- Exercise description:
Present each line of the entries below that holds the word "about".

(Given records)

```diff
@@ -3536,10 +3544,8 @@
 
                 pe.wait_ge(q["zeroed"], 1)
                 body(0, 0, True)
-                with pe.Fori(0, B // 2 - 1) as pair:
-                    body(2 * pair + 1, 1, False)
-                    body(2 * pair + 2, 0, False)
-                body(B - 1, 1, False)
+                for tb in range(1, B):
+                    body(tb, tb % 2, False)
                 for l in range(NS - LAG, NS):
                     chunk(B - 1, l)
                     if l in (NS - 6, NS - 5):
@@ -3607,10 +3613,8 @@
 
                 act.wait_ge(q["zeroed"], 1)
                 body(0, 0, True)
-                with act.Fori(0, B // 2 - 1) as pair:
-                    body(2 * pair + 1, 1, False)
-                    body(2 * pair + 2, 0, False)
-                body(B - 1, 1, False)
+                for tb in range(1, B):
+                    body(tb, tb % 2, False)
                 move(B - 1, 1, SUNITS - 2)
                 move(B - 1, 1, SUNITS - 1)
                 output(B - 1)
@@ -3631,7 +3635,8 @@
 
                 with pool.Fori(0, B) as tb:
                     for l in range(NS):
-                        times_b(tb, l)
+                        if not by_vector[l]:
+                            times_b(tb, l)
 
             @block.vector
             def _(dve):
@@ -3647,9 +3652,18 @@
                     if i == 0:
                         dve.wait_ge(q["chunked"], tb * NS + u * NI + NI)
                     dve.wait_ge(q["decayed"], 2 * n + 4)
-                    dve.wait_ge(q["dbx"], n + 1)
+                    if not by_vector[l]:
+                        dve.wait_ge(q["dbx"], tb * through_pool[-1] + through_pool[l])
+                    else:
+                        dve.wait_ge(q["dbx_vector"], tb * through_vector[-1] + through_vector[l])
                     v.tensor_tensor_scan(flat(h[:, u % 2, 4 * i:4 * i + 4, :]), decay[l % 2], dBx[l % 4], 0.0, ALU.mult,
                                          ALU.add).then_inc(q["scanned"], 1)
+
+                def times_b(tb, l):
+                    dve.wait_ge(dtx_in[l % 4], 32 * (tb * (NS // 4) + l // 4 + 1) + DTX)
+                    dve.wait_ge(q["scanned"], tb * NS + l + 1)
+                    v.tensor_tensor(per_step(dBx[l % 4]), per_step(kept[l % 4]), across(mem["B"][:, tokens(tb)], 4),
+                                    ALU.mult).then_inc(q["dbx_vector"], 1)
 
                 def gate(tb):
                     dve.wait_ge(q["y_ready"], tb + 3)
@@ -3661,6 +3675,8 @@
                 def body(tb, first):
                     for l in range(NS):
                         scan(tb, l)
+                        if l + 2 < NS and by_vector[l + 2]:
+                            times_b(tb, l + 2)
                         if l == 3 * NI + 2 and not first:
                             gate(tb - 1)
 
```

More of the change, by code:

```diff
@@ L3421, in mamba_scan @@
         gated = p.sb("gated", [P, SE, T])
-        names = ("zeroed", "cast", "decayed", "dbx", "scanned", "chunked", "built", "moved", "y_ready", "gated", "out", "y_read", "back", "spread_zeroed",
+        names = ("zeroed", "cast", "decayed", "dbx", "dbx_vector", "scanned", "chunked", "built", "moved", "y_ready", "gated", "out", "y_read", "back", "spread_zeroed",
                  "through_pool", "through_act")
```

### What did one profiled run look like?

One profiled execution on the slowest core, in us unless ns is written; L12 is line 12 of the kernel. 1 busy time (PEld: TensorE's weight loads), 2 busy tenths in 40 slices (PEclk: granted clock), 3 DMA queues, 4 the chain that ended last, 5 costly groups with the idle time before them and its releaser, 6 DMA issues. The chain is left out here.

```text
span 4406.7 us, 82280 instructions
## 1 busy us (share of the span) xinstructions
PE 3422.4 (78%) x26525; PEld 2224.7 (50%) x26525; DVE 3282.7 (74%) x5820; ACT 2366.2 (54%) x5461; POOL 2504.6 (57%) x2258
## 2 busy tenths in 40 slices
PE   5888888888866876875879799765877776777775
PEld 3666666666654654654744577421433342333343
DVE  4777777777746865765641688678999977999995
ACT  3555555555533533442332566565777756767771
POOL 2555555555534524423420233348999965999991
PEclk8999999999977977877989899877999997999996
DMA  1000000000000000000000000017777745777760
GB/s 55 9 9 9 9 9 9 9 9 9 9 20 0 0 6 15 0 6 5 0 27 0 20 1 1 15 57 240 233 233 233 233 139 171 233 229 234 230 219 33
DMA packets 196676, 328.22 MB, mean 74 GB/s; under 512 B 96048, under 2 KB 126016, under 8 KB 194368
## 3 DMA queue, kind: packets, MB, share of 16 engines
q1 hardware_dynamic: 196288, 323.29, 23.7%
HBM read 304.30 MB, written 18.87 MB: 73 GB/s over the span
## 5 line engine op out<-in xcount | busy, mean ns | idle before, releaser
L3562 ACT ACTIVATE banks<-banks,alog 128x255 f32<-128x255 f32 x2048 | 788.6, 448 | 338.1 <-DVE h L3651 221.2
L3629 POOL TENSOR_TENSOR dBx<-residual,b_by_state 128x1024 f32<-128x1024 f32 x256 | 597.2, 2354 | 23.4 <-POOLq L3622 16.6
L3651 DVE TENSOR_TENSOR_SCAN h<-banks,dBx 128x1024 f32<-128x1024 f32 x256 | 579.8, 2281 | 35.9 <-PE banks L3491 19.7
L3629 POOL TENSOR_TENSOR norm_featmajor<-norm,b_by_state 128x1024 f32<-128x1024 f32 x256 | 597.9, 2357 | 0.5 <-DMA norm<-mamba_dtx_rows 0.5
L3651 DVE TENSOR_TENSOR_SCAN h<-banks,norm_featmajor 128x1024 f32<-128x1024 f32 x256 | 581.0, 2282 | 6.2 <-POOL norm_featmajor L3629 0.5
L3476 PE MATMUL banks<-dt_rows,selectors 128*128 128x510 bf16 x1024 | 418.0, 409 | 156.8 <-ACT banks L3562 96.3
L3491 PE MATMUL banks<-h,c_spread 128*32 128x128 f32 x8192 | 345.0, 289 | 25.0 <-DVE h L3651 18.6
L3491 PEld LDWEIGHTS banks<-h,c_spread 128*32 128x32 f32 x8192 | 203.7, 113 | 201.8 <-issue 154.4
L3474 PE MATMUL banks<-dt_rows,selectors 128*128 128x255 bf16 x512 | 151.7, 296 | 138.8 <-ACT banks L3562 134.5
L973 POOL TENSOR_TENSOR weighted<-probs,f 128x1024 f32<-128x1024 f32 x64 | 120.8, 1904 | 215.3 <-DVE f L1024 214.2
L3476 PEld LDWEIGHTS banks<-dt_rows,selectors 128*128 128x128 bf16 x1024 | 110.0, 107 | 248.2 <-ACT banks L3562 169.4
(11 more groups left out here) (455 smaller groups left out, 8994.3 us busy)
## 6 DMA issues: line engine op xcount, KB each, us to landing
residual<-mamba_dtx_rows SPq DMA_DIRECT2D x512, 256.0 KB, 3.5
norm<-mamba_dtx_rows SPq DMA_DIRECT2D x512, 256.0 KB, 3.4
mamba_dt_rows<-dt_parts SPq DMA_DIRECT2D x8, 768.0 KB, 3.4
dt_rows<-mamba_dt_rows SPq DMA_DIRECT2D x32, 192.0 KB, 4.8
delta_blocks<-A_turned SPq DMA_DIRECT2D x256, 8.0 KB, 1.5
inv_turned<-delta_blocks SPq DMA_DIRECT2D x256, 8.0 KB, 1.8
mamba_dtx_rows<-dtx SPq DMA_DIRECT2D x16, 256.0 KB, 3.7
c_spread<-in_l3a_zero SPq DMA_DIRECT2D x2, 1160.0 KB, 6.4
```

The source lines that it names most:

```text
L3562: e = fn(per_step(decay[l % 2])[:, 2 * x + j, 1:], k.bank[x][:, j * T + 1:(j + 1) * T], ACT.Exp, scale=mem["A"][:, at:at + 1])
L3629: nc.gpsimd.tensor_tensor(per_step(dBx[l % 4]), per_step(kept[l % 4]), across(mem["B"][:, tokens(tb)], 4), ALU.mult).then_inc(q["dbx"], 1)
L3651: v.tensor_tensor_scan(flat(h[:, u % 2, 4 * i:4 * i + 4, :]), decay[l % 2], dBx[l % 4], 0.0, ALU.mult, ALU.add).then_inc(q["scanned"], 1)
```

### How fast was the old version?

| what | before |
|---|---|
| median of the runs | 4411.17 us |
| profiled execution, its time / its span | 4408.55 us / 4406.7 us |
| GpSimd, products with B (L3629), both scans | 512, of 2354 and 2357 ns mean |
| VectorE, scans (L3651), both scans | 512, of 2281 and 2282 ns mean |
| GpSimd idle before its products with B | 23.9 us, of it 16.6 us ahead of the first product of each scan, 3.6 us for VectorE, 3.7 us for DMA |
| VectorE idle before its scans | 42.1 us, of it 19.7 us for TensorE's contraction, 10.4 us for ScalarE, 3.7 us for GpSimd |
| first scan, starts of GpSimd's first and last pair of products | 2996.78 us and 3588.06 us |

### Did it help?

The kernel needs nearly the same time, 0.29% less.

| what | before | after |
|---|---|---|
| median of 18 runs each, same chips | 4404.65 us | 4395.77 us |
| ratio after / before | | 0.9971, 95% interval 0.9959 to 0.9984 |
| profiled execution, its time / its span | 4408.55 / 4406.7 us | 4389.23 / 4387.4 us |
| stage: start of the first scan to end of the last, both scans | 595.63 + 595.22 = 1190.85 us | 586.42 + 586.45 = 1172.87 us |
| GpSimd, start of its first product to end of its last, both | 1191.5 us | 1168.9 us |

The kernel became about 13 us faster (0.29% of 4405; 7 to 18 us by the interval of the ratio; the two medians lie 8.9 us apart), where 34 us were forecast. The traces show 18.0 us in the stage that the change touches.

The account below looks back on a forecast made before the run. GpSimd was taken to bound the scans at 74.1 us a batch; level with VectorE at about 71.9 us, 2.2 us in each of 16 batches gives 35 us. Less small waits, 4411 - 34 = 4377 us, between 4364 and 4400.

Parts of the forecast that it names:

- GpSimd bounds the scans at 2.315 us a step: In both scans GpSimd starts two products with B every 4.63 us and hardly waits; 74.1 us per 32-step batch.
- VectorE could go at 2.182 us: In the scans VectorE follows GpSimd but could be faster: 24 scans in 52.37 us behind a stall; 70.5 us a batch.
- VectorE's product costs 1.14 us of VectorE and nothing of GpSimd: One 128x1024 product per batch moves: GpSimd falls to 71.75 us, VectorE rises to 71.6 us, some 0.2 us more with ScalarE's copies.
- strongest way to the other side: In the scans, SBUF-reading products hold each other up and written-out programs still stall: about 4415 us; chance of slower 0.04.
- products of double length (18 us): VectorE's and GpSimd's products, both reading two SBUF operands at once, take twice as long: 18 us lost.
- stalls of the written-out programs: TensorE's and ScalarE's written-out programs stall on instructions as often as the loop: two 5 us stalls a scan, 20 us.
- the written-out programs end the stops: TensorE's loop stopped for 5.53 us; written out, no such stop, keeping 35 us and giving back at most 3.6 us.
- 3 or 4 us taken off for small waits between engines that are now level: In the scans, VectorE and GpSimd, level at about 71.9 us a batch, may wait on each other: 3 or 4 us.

(End Given records)

- Result:
The kernel became about 13 us faster (0.29% of 4405; 7 to 18 us by the interval of the ratio; the two medians lie 8.9 us apart), where 34 us were forecast. The traces show 18.0 us in the stage that the change touches.
The account below looks back on a forecast made before the run. GpSimd was taken to bound the scans at 74.1 us a batch; level with VectorE at about 71.9 us, 2.2 us in each of 16 batches gives 35 us. Less small waits, 4411 - 34 = 4377 us, between 4364 and 4400.
- strongest way to the other side: In the scans, SBUF-reading products hold each other up and written-out programs still stall: about 4415 us; chance of slower 0.04.
- 3 or 4 us taken off for small waits between engines that are now level: In the scans, VectorE and GpSimd, level at about 71.9 us a batch, may wait on each other: 3 or 4 us.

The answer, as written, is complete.